As a shortcut, you can also construct nengo.Nodes by passing it a static output value. In this case, the Nengo backend creates a function like so (note: this is a high level description of what the code is doing, not necessarily an exact representation):

def my_func(t):
    return <static_value>

with nengo.Network() as net:
    my_node = nengo.Node(output=my_func)

and uses it for the node’s output function. Thus, when you created a Nengo node and passed in your entire data timeseries, Nengo considered the entire timeseries as 1 static output vector and just returned that on every simulation timestep.

As @zerone described, if you want your Nengo node to output each item in your time series data instead of the entire thing, you’ll want to encapsulate your time series data into a function, and have that function “parse” your data for you.
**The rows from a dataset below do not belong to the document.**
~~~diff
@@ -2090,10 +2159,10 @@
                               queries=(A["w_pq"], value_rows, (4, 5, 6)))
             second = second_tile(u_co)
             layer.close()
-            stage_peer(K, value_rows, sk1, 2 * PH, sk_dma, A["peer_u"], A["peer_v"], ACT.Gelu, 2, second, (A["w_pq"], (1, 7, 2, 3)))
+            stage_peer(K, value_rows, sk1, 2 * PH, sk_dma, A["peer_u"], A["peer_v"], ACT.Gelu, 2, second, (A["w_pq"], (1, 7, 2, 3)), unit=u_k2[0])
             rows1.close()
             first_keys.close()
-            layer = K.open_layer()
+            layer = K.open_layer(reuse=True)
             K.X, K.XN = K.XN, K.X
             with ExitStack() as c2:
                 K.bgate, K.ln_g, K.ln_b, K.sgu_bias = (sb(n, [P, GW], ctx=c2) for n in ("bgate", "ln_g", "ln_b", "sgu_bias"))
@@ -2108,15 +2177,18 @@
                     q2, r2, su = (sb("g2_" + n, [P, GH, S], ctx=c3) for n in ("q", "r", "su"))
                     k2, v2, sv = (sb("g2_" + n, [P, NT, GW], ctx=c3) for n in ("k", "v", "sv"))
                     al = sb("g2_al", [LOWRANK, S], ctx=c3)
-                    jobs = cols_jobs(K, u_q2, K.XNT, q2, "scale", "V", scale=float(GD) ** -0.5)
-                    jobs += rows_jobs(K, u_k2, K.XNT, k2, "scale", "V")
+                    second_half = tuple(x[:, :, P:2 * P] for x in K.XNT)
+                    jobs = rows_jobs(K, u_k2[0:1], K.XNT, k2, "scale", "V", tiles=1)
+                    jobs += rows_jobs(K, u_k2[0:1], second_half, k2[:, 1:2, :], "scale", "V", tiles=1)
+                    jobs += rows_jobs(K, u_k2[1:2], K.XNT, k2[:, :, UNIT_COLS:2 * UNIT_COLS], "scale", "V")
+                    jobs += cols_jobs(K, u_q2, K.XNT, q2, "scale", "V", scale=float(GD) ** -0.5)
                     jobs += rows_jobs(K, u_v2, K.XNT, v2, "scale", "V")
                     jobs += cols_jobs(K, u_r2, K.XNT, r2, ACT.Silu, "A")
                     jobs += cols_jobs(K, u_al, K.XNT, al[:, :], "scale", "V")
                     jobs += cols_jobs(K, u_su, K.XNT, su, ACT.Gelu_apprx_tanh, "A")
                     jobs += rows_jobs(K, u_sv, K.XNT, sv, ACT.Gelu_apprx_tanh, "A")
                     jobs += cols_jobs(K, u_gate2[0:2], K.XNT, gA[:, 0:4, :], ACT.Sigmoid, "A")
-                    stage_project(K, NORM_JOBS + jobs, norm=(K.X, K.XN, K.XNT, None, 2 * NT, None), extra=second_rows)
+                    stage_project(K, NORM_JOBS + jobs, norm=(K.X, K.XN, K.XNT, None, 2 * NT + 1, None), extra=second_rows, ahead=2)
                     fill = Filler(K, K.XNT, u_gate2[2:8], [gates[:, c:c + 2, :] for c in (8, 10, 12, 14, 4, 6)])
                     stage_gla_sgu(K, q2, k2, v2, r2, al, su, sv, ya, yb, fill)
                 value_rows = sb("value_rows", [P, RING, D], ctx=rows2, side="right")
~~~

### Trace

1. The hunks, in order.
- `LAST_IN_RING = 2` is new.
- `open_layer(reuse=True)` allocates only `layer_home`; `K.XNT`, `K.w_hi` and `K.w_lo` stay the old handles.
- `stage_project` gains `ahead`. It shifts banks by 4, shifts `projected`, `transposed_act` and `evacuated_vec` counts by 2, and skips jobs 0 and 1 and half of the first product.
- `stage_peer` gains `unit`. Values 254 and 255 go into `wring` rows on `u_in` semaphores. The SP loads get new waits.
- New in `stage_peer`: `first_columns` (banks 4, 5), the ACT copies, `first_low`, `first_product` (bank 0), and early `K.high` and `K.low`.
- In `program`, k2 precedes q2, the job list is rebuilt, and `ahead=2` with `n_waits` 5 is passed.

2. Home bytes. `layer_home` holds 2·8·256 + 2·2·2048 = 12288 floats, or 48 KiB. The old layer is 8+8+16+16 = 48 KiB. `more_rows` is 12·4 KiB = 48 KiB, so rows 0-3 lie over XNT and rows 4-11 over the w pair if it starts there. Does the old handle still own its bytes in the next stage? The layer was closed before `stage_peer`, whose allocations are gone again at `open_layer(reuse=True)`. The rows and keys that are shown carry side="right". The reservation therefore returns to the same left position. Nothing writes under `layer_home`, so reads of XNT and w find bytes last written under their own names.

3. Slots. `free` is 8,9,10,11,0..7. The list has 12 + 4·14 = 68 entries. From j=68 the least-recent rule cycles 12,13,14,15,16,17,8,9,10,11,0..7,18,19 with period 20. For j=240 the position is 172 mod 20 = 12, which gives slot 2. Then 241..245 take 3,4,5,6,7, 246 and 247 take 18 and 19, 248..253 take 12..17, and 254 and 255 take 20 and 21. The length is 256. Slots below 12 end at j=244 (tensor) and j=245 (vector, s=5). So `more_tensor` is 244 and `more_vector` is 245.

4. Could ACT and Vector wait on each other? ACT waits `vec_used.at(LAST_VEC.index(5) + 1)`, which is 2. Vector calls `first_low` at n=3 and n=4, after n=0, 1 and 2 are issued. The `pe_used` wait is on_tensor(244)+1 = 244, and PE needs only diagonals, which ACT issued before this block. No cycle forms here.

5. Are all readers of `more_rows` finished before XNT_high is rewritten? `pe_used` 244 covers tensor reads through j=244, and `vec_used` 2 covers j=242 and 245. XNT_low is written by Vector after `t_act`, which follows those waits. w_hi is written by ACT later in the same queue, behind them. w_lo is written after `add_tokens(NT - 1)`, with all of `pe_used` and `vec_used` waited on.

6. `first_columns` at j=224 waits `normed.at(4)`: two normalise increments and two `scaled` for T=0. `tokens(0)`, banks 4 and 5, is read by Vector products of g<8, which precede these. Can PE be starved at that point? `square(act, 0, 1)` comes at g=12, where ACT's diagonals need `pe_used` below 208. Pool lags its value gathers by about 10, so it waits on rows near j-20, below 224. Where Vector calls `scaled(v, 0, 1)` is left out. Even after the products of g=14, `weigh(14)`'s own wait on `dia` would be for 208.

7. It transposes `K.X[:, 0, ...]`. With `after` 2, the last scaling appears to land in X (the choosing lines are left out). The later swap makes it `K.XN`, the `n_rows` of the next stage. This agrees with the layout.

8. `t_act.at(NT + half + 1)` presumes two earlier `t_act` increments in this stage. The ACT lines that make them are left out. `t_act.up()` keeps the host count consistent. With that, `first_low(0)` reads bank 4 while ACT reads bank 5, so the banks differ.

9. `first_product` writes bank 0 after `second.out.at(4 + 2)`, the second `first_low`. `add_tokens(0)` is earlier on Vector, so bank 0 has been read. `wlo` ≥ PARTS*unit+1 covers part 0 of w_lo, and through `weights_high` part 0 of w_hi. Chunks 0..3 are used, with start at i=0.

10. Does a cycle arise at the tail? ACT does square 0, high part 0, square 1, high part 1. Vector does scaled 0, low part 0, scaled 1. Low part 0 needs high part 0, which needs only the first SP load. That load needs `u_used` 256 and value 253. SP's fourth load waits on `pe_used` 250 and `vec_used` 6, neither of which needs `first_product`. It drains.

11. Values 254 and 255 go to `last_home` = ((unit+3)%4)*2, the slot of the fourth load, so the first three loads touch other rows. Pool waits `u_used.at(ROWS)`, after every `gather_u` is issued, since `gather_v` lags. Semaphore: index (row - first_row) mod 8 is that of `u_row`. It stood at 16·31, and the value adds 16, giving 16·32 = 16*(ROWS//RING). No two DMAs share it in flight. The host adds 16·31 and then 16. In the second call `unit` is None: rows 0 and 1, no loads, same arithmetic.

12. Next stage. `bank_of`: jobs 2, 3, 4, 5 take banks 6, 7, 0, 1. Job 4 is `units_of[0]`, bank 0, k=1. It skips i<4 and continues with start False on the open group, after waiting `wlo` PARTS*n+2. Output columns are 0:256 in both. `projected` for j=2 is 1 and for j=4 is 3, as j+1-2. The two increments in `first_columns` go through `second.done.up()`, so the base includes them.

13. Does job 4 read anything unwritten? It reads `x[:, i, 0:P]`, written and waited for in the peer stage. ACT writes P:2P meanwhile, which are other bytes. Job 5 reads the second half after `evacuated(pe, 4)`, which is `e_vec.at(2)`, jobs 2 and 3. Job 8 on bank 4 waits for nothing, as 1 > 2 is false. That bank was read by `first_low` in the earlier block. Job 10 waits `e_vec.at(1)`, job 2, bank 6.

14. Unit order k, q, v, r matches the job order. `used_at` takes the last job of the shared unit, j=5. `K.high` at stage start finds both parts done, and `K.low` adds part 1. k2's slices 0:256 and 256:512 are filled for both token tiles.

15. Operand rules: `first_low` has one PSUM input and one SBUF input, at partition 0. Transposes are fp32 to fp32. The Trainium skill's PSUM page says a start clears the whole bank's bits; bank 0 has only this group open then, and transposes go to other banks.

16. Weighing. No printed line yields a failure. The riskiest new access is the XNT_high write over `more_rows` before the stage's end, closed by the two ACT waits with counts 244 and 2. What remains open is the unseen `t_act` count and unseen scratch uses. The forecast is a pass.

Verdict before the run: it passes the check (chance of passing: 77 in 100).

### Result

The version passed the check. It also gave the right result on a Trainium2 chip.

The cool thing about nengo.Nodes is that you can use a lambda function to define the output function. For your use case, assuming the data in your dataframe was recorded at samp_freq Hz, the following code should work for you:

with nengo.Network() as net:
    accel_x = nengo.Node(lambda t: df_walking.iloc[0, int(t * samp_freq)])

Another thing I should note is that the first Nengo timestep is at t=dt, so you’ll have to adjust your time series data accordingly. Some data assumes the first timestep is at t=0.

1 Like

@xchoo Thanks for the explanation! Yeah it is pretty cool I started incorporating the sample frequency last night. Working on a research project evaluating how Spiking Nets can help with transfer efficiency for imbalanced class data. One of my datasets is a bunch of IMU data with labels. Thanks again this is a really good community hopefully I can contribute more then just questions lol.